Sciences et Voyages / 2 (1919) con un articolo di J. de la Cerisaie sui piccioni fotografi (da Julius Gusta Neubronner, nel 1903). Eccellente rarità storica.
(doppia pagina precedente, da sinistra e dall’alto)
Tre piccioni equipaggiati con gli apparecchi fotografici ideati da Julius Gusta Neubronner.
Inizio anni Trenta, piccione con macchina fotografica progettata dallo svizzero Adrian Michel, di Walde, nel cantone di Aargau (a pagina 24).
Piccione fotografo in descrizione museale.
Archivio FOTOgraphia
The Pigeon Photographer; a cura di Nicolò Degiorgis e Audrey Solomon; con un saggio di Joan Fontcuberta; Rorhof (Bolzano), 2017 (seconda edizione di 1500 copie, 2018). In tre parti: volume di 96 pagine 16x24cm, cartonato; libretto di 30 pagine 16x24cm; giornale di 48 pagine 24x32cm; 35,00 euro (la seconda edizione).
Historical Book Award al Prix du Livre ai Les Rencontres de la Photographie, di Arles, in Francia, nel 2018.
Pigeon Camera Model A, dello svizzero Adrian Michel (a pagina 20), panoramica a obiettivo rotante per pellicola 16mm a doppia perforazione collocata lungo la curva focale. Insieme a ulteriori documenti cartacei, materiali di consumo e fotografie scattate, questo fondo è passaggio fondamentale della ricostruzione storica dell’affascinante epopea dei piccioni fotografi raccontata dall’esposizione permanente dell’autorevole e competente Musée suisse de l’appareil photographique (Grande Place 99, CH-1800 Vevey, Svizzera; www.camera museum.ch). Ereditato da soluzioni tecniche precedenti, dal dagherrotipo, l’obiettivo panoramico rotante è stato interpretato dagli anni Sessanta del Novecento.
Osservatore che fotografa dallo Zepp LZ-C-II-2, numero 811, in servizio militare svizzero dal 1920 al 1927. Oltre che per finalità proprie, queste rilevazioni fotografiche sono state spesso realizzate per conto dell’ufficio svizzero di topografia.

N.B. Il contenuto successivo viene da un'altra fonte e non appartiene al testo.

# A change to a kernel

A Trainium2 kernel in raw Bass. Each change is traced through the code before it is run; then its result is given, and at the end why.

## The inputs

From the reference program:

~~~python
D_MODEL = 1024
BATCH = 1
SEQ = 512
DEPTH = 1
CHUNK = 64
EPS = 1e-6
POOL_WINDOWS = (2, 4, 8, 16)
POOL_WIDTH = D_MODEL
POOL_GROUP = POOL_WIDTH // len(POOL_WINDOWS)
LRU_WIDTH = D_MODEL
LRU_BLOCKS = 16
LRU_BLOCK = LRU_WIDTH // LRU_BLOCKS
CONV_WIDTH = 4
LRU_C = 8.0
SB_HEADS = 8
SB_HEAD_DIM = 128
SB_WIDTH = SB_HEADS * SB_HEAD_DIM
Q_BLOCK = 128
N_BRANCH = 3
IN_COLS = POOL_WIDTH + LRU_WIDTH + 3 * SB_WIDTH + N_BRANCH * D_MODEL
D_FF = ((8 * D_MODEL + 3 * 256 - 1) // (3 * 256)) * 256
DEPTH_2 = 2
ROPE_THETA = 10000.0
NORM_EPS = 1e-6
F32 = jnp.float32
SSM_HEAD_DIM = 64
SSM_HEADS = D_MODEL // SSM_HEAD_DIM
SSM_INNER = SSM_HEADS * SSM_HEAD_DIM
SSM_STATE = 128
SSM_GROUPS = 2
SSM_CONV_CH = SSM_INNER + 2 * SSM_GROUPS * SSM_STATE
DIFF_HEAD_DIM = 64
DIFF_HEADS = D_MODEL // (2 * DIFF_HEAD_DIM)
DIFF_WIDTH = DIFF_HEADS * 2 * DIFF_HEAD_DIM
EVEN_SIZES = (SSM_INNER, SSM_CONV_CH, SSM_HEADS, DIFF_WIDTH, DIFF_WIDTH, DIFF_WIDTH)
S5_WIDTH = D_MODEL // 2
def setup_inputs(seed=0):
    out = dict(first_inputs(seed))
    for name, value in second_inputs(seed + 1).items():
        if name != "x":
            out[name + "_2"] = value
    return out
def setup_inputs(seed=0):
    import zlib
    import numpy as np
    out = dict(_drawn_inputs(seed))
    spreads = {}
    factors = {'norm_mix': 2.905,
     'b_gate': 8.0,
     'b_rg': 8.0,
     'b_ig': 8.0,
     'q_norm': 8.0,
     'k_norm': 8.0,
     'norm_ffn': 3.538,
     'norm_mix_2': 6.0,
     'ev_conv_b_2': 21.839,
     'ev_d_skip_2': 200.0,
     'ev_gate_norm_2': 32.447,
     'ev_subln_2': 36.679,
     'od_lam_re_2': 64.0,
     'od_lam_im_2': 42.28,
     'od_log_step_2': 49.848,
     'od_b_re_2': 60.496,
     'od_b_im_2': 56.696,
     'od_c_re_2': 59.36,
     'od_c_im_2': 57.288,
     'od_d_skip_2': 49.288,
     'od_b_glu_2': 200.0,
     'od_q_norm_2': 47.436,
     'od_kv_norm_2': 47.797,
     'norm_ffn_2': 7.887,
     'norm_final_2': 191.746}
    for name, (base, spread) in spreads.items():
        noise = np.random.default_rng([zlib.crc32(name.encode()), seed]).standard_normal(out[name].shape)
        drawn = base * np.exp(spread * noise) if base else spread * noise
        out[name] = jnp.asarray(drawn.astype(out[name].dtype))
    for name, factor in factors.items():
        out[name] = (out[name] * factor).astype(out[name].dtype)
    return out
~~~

Già precedentemente descritta in una pubblicazione edita nel 1909, la Doppel-Sport (identificazione di partenza, svincolata dalla combinazione con piccioni viaggiatori) è stata una configurazione semplice, diversa dagli accostamenti di obiettivi e prismi tanto frequentati a cavallo del Novecento, soprattutto per approdare a panoramiche a rotazione completa di trecentosessanta gradi. In paragone, se il riferimento tecnico appartiene alle conoscenze fotografiche di ciascuno di noi, si trattò di una sorta di miniatura della panoramica Horizont / Horizon, prima sovietica, poi russa, in commercio dalla seconda metà degli anni Sessanta del Novecento.
Ovviamente, applicazioni sostanziose in veste Pigeon Panoramic si ebbero nel corso della Prima guerra mondiale, quando furono fondamentali per spiare il fronte francese, fotografandolo dall’alto, ma da distanza più prossima rispetto l’autentica fotografia aerea. Una incessante rete di colombaie mobili per piccioni messaggeri fu organizzata a ridosso dei campi di battaglia.
Quindi, nel corso della guerra, la rapida evoluzione dell’aviazione spostò l’asse di giudizio del controllo dall’alto, tanto che si è certi che la soluzione con i piccioni dotati di apparecchio fotografico fu abbandonata. In qualche ricostruzione storica si accenna a un ritorno di fiamma negli anni Trenta, da parte delle forze armate tedesche e francesi, che adottarono entrambe una configurazione ideata e costruita da un orologiaio svizzero non meglio identificato (antesignana della Compass, del 1937, realizzata da Jaeger-LeCoultre?).
A seguire, sebbene i piccioni di guerra siano stati ampiamente dispiegati durante la Seconda guerra mondiale, non sono noti i dettagli, tanto che non si sa neppure se siano stati ancora coinvolti in ricognizioni aeree / dall’alto. Però è noto che la statunitense CIA (Central Intelligence Agency; spionaggio degli Stati Uniti) realizzò, o fece realizzare, una macchina fotografica alimentata a batteria progettata per la fotografia di piccioni di spionaggio; i dettagli del suo utilizzo sono tuttora classificati.